* [WHAT TO PRODUCE]: After finding the line with "- The loop by" in the data below, set down exactly each line through the one with "- DVE's own", inclusive, and stop there.

SUPPLIED DATA Block Start

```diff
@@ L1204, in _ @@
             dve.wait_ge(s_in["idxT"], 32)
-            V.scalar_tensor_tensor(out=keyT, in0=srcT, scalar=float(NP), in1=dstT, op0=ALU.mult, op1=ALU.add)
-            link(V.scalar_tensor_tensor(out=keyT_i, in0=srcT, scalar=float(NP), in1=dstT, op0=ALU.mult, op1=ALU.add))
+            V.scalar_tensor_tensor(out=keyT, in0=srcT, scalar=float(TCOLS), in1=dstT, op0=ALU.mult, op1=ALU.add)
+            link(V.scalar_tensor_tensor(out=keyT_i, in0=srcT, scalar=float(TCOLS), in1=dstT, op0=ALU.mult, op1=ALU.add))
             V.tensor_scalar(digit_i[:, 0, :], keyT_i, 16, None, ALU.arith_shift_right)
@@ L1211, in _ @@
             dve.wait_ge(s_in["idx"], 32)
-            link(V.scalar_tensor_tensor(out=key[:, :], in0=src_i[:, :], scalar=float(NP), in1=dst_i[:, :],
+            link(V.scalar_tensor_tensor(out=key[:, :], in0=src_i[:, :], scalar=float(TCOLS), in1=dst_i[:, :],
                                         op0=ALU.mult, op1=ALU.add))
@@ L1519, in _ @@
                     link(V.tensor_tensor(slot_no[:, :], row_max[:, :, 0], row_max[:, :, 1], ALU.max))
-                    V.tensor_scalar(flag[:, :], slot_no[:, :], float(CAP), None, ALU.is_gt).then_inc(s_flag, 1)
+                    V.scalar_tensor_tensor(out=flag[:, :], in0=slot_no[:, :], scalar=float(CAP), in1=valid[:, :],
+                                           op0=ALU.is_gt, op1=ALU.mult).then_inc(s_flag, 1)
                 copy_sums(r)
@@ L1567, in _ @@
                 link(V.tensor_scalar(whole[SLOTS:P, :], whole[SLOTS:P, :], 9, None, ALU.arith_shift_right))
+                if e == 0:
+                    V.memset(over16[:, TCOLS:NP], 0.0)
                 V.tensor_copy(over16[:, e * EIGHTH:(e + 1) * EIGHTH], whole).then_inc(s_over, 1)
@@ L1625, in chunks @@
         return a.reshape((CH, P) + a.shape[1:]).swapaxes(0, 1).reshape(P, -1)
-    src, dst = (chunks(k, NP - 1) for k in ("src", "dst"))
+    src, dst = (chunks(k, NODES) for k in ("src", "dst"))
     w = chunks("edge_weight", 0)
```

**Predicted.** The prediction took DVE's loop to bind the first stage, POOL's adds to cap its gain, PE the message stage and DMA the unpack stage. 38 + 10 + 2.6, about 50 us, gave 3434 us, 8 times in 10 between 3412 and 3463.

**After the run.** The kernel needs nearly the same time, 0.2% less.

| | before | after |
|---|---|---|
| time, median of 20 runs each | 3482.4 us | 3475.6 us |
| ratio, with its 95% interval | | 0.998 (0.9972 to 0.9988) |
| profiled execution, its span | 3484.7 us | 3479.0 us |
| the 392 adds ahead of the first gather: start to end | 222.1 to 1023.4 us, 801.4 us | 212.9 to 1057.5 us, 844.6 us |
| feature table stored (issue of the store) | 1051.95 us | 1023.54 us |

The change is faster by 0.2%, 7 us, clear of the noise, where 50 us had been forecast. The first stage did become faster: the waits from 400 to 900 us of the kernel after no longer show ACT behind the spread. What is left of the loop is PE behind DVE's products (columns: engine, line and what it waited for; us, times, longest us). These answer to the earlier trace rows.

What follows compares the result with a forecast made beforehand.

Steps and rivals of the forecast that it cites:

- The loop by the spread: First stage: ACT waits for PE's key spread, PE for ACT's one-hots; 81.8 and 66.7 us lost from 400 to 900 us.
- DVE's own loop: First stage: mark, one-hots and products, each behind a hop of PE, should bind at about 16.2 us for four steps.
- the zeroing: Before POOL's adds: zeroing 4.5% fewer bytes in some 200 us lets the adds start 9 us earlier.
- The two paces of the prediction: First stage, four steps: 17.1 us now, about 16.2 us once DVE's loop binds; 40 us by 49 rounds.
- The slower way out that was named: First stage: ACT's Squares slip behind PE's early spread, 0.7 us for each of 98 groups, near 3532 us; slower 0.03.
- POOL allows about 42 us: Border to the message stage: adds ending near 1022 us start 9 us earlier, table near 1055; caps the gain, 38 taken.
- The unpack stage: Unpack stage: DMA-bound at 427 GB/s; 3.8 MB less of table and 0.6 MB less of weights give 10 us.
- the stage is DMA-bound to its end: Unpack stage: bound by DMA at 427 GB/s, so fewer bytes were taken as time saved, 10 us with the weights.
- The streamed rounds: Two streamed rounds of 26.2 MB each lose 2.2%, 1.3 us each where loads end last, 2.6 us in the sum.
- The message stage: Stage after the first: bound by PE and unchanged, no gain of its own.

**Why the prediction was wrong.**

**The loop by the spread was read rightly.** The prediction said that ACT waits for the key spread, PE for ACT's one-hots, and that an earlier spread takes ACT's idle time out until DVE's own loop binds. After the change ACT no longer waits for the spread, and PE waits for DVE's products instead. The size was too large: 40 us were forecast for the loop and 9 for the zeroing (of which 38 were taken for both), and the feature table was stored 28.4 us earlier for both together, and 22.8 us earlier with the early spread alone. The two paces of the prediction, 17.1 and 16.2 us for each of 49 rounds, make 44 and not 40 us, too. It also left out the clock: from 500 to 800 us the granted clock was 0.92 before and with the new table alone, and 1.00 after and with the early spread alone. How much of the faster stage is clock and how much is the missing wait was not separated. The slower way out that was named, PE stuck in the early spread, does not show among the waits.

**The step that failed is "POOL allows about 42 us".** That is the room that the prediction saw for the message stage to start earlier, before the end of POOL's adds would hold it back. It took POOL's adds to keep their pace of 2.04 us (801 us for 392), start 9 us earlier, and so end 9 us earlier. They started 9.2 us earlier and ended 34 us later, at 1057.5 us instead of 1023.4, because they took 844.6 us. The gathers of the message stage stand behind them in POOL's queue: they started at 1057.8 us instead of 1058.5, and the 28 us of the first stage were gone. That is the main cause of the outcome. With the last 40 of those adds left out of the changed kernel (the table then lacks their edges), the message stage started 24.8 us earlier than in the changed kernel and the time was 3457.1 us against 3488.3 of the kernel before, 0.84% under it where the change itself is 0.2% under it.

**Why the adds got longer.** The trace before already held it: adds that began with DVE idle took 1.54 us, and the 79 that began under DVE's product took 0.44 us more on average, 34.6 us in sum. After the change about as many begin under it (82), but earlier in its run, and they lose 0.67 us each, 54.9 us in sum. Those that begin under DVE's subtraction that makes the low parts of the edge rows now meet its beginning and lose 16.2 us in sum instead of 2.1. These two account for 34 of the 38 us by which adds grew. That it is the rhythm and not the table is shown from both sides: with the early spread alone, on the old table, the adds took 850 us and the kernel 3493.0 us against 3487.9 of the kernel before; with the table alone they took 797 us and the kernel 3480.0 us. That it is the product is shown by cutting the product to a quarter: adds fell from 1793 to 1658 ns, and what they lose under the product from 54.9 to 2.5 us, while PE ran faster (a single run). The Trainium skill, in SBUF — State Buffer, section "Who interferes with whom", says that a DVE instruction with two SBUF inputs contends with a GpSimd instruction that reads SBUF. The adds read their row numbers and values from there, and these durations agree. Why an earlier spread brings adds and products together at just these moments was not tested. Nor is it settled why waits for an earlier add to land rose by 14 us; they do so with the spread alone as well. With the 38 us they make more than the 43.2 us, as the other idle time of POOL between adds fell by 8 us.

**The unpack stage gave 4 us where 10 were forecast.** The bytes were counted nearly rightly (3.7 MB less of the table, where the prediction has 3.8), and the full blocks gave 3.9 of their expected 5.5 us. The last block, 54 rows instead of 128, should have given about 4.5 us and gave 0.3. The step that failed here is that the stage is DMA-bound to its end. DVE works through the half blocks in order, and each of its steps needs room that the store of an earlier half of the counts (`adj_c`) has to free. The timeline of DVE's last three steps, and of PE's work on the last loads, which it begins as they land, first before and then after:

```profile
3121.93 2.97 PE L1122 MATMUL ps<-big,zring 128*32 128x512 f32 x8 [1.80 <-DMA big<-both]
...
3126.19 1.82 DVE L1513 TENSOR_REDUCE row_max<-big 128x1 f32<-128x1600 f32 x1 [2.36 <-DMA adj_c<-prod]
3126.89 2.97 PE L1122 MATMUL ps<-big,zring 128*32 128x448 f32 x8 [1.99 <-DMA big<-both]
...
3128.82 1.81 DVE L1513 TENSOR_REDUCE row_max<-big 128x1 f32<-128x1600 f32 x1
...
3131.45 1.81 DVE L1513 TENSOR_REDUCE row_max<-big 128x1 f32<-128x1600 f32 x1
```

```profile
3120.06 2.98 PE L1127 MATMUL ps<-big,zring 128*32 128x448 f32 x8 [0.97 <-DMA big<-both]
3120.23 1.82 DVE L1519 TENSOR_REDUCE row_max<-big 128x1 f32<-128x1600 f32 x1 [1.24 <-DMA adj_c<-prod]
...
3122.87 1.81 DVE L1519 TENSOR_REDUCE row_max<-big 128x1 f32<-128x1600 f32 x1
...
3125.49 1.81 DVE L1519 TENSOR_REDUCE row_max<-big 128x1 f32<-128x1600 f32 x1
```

SUPPLIED DATA Block End
SUPPLIED DATA Block Start

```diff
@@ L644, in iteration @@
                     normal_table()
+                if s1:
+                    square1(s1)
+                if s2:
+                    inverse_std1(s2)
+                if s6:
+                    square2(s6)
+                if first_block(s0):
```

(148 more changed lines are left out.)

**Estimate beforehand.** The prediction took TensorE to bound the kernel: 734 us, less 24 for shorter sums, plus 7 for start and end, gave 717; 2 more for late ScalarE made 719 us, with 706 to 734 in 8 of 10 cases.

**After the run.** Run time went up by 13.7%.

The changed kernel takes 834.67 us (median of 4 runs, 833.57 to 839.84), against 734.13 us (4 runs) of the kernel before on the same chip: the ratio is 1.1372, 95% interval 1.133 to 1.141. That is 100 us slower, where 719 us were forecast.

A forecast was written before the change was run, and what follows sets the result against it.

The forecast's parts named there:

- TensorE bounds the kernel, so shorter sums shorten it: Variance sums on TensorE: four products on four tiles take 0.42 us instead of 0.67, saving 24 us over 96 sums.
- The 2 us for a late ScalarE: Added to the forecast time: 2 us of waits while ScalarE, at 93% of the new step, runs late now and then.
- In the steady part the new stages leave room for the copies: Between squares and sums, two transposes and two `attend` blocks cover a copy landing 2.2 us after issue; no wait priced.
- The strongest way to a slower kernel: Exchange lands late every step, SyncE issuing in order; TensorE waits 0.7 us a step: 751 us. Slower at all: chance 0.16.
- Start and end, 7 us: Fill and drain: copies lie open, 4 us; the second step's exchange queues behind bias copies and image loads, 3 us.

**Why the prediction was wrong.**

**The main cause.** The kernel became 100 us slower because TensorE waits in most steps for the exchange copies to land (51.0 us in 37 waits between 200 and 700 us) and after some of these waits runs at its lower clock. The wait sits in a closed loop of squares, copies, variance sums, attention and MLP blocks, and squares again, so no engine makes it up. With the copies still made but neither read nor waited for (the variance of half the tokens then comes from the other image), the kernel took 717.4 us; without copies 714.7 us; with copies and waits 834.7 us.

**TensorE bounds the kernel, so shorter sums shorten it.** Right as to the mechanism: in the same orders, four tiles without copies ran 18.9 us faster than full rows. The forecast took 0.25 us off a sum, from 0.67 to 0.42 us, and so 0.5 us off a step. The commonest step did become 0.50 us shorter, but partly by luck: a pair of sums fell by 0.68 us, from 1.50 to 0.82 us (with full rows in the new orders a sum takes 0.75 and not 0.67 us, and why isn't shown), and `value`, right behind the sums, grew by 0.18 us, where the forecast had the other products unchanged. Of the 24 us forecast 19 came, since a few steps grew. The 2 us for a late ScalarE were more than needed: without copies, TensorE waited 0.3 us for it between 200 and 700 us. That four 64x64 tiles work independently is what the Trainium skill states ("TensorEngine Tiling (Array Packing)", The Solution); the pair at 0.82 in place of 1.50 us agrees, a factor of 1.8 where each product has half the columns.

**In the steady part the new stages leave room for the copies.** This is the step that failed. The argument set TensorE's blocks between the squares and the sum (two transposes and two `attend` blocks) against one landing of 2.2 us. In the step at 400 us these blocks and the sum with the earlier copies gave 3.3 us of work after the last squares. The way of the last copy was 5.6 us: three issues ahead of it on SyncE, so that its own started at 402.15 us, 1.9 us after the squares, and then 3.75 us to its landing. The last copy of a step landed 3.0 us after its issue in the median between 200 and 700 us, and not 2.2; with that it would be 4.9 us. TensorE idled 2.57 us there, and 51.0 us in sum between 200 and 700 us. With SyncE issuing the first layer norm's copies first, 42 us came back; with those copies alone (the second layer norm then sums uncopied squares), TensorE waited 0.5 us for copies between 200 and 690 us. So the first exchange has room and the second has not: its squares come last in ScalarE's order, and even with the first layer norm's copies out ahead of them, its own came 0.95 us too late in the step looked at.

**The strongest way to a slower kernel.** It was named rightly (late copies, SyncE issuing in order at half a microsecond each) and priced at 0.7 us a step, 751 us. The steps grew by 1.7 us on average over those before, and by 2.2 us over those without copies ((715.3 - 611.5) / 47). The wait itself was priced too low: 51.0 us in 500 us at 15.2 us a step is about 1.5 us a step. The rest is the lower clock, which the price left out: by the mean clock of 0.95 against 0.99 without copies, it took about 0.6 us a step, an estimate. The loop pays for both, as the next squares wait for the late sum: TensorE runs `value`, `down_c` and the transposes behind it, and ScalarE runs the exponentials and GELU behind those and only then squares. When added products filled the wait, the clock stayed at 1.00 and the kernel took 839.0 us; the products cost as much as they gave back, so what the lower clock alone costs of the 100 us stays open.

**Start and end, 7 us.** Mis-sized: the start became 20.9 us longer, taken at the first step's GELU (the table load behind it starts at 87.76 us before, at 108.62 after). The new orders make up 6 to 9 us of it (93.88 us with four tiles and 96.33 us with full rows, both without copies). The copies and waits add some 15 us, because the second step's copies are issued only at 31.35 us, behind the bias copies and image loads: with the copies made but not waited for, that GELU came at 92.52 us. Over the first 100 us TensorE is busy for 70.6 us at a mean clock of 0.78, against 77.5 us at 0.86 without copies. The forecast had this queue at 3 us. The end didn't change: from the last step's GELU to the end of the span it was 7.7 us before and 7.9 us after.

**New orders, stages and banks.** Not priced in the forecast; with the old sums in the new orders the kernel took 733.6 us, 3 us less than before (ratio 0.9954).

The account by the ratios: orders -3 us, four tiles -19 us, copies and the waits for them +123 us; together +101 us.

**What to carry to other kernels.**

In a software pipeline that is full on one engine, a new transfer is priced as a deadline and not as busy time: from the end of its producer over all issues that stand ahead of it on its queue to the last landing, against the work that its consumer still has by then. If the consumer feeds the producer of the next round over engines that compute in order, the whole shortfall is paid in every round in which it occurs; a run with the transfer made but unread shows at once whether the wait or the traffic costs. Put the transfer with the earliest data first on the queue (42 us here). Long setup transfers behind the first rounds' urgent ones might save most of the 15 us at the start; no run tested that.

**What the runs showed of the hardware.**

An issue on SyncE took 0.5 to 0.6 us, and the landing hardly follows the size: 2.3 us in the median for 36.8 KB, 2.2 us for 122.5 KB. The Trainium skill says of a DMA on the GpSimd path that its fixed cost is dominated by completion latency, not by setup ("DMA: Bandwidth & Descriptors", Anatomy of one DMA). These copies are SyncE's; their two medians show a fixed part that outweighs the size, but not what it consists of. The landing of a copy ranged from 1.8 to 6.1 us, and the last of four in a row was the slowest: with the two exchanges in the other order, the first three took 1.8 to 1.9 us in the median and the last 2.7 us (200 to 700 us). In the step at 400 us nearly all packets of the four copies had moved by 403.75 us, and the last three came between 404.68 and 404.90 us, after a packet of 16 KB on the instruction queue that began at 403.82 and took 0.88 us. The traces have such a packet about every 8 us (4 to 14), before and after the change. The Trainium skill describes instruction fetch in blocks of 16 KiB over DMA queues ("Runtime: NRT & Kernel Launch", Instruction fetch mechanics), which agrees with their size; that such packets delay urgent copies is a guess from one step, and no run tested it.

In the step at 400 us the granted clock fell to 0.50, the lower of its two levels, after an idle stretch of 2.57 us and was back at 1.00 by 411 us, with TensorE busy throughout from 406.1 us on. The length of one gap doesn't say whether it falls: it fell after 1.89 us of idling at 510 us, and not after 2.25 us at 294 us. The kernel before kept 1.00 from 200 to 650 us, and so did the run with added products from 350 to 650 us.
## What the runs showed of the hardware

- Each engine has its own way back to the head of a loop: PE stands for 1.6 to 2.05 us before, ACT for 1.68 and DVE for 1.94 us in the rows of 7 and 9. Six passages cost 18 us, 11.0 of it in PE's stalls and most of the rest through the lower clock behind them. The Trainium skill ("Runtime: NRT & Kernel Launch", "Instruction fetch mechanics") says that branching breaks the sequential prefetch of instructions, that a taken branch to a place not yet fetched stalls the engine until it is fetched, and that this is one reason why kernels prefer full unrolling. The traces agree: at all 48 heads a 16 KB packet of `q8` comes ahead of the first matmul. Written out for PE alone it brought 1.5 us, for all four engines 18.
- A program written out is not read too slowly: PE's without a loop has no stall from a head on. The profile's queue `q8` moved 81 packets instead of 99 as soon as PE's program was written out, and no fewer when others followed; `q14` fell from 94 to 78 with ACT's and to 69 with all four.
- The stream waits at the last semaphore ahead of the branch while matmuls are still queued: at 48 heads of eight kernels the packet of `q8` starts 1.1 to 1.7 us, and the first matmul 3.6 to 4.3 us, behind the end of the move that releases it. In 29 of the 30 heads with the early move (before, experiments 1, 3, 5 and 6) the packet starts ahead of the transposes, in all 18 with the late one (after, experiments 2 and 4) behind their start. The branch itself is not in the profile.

SUPPLIED DATA Block End

* [SOLUTION]:
- The loop by the spread: First stage: ACT waits for PE's key spread, PE for ACT's one-hots; 81.8 and 66.7 us lost from 400 to 900 us.
- DVE's own loop: First stage: mark, one-hots and products, each behind a hop of PE, should bind at about 16.2 us for four steps.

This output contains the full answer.